Isso era estranho. Com a tensão pairando no meio da noite, por que eu estava agindo todo embaraçado? Muito estranho.
— Bem, provavelmente é hora de parti. Recebi o que queria, mas ainda assim, tenho outro favor a lhe pedir.
— Sim?
— Grave seu nome em suas obras, é tudo o que eu peço, Kururi-kun.
Hã? — Enquanto pensava no assunto, Rail deu uma piscadela para mim.
… Eu acho que não tenho outra escolha. — Não parecia um grande problema. Levando algumas das minhas ferramentas a mão, esculpi o nome “Kururi Helan” . Claro, fiz questão de ser conservador e só fiz isso nos cantos.
— Cuide bem delas.
— Claro.
Rail voltou-se para mim com olhos felizes, que pareciam brilhar. — Bem, eu os fiz para você, então também fico feliz que tenha gostado.
— Wah, estou realmente cansado. Mesmo que tenhamos terminado agora, não posso nem pular de alegria.
— Sim, eu também estou. Acho que preciso dormir agora.

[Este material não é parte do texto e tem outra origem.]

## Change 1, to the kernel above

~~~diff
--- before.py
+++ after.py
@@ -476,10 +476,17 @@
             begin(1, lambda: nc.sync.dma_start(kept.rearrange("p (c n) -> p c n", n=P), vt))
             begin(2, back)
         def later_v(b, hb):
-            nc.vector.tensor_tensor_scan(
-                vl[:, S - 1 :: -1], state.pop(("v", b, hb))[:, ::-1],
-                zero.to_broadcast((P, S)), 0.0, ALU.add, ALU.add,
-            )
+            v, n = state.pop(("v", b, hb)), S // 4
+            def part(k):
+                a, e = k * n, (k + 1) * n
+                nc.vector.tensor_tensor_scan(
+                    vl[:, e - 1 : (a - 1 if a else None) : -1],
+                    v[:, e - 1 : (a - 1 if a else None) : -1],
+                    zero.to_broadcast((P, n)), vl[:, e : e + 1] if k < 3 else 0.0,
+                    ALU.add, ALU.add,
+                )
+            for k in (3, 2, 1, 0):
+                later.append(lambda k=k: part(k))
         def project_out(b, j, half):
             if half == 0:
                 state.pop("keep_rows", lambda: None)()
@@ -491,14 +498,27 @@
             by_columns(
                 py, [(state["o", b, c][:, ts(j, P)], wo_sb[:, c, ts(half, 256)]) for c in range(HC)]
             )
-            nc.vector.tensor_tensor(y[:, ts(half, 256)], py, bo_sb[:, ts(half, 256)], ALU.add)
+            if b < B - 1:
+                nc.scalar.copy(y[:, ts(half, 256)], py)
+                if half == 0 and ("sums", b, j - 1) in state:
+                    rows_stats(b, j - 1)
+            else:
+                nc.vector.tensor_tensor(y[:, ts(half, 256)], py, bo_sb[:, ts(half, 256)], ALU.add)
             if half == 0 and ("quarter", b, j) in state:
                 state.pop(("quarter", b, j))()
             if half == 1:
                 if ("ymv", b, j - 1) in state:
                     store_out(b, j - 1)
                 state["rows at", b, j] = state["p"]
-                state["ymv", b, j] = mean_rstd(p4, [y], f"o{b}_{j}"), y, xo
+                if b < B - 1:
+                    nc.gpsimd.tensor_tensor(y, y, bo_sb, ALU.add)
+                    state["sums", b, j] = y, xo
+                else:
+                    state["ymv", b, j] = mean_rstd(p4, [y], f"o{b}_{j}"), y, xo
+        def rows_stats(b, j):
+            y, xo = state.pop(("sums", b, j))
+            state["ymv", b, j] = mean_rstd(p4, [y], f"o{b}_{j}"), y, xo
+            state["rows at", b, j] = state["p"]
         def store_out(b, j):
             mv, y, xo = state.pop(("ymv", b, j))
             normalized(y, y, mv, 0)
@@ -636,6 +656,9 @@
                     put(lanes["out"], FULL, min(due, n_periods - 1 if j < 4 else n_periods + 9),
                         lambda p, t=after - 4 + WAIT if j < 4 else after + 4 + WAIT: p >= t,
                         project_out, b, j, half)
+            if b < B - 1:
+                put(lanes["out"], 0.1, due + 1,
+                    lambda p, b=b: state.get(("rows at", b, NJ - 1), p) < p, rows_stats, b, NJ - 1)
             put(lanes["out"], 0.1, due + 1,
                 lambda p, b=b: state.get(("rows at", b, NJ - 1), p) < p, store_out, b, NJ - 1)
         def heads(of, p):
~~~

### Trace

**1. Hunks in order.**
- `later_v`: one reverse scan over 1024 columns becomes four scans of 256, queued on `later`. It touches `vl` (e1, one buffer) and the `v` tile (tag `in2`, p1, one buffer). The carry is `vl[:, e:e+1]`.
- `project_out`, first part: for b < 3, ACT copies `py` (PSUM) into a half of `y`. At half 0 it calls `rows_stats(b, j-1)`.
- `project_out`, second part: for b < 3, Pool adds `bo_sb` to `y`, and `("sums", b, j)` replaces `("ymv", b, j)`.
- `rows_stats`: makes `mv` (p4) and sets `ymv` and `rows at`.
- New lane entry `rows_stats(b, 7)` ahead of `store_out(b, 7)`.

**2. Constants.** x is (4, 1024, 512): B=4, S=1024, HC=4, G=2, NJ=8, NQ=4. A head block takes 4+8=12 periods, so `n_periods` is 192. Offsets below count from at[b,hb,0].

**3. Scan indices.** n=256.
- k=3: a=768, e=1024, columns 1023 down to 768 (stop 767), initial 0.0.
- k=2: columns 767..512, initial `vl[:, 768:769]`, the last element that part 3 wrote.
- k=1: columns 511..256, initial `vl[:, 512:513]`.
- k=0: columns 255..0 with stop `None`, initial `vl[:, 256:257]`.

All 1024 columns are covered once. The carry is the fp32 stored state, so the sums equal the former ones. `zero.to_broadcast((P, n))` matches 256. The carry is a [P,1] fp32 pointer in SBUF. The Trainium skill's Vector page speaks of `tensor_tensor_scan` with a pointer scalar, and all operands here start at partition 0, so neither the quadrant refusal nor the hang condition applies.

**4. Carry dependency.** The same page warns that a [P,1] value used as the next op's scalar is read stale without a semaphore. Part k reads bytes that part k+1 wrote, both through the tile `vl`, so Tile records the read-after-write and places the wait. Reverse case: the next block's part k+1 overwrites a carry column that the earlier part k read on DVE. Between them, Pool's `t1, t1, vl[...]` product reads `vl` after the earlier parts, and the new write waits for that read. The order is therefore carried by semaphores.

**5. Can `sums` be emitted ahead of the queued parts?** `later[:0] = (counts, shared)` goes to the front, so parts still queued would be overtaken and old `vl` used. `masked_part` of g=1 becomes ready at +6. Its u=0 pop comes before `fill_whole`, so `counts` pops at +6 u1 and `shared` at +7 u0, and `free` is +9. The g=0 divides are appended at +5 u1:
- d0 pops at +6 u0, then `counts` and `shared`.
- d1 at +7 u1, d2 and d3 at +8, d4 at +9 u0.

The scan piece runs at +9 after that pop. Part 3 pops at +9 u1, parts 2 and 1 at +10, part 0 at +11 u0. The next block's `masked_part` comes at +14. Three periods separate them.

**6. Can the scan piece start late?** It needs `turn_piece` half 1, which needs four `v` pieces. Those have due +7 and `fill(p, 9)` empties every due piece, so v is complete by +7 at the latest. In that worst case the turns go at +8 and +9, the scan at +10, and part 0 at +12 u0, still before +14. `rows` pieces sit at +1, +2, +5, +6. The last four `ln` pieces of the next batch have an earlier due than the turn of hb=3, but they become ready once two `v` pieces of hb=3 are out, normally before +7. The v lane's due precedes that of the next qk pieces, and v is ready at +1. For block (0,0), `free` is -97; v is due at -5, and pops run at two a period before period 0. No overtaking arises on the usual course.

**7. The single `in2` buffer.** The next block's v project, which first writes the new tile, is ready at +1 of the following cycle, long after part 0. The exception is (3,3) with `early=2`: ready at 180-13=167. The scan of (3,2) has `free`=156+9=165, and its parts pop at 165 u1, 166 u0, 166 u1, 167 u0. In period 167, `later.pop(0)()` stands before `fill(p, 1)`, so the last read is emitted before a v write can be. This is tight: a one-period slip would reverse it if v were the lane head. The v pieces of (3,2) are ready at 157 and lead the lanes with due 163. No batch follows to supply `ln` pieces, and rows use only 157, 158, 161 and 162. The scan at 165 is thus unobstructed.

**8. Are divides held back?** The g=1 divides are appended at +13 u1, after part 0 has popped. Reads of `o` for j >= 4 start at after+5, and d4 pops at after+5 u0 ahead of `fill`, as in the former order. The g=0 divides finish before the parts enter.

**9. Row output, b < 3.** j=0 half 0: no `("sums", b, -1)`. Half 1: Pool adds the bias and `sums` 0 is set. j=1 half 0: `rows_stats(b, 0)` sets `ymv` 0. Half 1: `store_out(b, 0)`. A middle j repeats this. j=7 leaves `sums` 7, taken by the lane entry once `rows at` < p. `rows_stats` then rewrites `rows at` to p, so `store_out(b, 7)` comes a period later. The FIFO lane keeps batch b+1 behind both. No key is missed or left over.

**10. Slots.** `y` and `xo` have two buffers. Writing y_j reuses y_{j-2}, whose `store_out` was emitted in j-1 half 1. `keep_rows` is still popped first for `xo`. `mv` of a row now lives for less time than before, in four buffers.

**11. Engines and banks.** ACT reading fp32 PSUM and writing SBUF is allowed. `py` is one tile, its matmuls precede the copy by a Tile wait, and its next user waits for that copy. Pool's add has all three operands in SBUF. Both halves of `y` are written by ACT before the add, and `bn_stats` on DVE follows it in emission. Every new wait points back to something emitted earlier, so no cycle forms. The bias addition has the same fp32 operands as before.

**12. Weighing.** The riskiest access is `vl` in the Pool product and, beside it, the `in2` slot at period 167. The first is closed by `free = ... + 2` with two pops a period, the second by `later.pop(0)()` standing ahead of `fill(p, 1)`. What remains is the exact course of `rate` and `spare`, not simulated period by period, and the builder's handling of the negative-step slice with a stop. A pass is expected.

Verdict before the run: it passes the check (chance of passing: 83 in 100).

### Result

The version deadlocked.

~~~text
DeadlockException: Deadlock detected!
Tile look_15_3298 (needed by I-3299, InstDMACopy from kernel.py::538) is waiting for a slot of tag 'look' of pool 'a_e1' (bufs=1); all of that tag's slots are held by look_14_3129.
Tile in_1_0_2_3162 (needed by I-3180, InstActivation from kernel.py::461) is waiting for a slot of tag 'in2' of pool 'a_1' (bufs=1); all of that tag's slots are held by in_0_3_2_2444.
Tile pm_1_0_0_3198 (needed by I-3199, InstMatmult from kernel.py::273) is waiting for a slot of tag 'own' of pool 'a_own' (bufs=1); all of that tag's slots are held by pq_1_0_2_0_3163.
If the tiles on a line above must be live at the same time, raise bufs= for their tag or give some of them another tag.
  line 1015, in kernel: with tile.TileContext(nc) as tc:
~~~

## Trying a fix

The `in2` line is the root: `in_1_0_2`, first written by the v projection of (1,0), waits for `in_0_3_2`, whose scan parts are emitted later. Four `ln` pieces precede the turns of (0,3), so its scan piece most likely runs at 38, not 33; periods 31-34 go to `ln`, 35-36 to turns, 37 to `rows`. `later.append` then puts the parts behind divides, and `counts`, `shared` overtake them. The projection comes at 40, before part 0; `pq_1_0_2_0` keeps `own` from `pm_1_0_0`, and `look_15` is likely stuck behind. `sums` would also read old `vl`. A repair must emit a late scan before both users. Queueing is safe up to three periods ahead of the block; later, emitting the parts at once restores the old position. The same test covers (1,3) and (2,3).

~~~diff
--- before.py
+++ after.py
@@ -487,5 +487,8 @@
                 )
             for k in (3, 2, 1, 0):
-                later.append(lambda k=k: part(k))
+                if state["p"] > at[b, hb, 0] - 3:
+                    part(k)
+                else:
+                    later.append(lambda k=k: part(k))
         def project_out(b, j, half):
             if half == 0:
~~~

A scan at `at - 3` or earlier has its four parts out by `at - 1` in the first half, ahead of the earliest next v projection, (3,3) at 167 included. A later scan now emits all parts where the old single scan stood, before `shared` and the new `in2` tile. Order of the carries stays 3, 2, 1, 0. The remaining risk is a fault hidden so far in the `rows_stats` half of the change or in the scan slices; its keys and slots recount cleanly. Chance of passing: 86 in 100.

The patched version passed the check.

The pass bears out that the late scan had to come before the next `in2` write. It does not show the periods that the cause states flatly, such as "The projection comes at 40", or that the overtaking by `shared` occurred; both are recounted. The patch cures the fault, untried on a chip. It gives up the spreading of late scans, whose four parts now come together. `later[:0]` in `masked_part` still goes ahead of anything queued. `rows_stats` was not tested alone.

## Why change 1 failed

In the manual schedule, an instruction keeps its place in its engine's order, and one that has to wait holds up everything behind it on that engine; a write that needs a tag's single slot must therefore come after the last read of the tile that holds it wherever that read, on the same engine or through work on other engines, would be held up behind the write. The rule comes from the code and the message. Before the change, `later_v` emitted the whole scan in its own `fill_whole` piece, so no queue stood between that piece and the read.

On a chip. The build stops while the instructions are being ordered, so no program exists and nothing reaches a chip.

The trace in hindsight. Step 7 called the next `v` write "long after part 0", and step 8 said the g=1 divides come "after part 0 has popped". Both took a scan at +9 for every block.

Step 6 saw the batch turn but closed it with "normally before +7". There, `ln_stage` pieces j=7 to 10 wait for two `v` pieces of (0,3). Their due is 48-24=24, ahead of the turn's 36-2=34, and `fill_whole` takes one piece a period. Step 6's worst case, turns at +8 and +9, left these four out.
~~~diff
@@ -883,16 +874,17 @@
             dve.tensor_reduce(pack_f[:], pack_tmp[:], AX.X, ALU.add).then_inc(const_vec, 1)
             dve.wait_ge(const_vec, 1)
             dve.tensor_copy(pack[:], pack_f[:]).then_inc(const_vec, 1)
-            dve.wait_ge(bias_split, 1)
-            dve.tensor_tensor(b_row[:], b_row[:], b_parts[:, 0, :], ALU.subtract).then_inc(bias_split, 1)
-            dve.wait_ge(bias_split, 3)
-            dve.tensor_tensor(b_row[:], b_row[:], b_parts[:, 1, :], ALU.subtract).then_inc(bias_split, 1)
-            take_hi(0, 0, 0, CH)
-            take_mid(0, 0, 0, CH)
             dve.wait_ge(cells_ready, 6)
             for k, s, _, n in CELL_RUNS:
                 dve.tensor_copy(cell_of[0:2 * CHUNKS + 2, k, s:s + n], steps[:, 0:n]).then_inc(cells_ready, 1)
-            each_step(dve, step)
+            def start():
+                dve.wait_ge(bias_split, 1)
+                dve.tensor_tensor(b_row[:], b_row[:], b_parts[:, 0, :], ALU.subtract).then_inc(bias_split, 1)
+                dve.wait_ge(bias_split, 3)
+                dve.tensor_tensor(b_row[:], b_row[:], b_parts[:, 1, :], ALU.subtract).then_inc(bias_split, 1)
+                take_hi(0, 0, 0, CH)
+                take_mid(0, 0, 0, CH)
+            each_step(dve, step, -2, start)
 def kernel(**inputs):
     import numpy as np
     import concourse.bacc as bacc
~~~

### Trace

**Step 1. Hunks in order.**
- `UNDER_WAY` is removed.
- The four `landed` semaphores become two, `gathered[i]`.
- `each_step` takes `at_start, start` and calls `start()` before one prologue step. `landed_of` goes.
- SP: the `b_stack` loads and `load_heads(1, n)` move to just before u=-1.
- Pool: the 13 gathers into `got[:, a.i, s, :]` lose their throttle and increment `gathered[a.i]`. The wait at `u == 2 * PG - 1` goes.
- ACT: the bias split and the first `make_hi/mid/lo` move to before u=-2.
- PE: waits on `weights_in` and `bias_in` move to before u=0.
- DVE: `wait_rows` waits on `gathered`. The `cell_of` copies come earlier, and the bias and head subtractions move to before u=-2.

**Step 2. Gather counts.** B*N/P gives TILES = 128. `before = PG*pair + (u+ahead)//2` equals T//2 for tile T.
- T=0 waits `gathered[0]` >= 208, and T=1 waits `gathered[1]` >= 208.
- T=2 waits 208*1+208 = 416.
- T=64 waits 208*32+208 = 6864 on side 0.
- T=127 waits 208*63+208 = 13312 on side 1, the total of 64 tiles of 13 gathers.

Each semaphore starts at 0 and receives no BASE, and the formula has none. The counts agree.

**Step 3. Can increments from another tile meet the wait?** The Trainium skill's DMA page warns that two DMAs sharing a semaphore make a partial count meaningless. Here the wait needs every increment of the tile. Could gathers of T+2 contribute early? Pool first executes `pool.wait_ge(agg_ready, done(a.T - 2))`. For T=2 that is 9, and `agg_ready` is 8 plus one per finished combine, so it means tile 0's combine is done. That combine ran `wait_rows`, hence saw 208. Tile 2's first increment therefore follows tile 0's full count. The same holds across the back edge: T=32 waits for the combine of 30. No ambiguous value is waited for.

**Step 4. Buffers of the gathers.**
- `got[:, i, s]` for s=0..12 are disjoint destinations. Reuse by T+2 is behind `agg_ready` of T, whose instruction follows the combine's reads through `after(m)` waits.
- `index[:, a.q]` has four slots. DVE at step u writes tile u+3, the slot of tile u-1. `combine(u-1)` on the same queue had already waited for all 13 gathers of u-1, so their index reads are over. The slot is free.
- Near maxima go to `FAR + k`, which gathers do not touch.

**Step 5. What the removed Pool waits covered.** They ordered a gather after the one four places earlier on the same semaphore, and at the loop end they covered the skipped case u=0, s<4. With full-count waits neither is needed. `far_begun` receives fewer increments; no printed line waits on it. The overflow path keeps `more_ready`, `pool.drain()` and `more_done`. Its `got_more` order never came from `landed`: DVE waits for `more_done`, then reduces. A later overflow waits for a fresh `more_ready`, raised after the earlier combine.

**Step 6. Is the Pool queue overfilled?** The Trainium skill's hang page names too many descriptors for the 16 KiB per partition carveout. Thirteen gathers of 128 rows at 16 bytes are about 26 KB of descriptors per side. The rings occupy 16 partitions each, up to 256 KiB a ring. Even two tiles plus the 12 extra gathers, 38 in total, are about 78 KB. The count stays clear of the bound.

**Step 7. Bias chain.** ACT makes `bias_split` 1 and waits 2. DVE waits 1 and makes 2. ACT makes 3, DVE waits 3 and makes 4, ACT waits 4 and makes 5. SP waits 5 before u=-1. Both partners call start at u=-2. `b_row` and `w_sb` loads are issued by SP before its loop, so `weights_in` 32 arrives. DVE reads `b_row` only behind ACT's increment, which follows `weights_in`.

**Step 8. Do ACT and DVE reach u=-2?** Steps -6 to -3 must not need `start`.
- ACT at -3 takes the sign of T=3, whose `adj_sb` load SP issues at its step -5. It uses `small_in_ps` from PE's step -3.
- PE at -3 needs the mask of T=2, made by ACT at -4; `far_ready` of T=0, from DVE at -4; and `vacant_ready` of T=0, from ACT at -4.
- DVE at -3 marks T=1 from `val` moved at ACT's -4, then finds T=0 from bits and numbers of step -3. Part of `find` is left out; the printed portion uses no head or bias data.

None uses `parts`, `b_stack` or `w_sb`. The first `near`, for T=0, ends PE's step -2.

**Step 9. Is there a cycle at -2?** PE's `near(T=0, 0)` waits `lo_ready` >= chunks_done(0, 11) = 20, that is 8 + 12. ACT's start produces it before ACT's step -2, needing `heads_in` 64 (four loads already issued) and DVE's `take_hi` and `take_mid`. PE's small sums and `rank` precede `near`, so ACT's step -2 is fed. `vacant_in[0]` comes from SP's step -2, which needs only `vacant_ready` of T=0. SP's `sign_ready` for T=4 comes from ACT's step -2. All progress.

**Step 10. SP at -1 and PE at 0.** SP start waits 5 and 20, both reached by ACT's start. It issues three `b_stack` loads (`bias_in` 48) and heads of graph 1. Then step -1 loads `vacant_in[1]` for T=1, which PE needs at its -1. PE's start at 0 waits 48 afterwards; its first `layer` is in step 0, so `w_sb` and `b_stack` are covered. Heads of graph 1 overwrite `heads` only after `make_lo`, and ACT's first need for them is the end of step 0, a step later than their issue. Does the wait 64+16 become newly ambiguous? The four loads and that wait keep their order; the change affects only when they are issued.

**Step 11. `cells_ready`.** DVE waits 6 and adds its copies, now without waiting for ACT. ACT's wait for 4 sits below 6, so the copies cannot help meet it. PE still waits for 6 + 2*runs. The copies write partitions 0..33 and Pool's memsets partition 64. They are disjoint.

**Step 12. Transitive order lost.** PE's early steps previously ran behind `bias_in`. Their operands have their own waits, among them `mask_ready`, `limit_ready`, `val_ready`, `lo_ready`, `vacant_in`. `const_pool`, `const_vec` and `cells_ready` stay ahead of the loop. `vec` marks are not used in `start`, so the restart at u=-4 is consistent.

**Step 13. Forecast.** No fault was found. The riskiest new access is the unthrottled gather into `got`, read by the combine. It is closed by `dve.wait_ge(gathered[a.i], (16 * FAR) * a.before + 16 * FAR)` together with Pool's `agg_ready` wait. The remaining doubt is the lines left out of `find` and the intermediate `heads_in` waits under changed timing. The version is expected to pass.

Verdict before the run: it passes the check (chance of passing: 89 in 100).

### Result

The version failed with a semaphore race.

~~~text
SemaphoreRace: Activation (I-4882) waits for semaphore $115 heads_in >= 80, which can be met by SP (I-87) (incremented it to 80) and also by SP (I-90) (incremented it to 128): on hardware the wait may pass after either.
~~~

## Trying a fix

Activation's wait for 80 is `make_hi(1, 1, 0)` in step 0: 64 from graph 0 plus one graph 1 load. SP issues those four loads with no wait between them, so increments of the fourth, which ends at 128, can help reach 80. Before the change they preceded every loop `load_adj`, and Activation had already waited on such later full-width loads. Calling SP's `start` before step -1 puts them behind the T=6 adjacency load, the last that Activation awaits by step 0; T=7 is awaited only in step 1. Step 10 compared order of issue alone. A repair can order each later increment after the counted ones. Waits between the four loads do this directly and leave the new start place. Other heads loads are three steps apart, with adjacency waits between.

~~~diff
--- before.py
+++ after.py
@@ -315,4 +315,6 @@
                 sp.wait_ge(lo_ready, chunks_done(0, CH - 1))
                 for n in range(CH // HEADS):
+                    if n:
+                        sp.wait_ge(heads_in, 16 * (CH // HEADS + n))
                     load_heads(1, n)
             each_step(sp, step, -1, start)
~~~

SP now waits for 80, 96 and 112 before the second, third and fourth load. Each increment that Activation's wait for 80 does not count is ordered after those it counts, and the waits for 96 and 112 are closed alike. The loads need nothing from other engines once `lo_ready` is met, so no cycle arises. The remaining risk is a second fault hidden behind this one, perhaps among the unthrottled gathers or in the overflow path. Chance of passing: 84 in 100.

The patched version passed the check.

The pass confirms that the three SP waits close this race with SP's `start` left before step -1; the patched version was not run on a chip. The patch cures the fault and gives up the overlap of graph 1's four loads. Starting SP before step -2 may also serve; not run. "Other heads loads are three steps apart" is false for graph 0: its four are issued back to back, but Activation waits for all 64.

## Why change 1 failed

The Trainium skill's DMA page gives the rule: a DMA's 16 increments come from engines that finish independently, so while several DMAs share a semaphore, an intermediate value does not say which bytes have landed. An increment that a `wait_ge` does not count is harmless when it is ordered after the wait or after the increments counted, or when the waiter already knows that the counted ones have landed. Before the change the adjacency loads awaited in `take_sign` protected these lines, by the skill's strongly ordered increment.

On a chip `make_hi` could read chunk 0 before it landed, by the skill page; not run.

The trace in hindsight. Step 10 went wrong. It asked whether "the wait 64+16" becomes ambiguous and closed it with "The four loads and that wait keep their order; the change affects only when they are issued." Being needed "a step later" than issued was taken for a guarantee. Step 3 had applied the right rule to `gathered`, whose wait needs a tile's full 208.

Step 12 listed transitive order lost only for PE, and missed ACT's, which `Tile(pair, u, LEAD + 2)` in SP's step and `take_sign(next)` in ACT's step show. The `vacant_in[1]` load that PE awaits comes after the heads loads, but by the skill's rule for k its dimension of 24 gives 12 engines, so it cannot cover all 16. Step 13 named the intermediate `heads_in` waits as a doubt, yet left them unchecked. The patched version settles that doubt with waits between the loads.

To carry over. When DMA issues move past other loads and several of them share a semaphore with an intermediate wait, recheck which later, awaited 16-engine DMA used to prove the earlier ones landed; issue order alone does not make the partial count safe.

— Sim, também quero ír para cama, mas acho que vou tomar um outro banho primeiro.
Outro banho? Certamente, nós suamos muito, mas…
— Não, faça isso em seu próprio quarto.
— Ficamos acordados por muito tempo, então não tenho força física para voltar. Acho que não vou conseguir.
— Mas só tenho uma cama…
— Eu não me importo.
— É …assim? — NO QUE DIABOS FUI ME METERRRRRRRRRRR??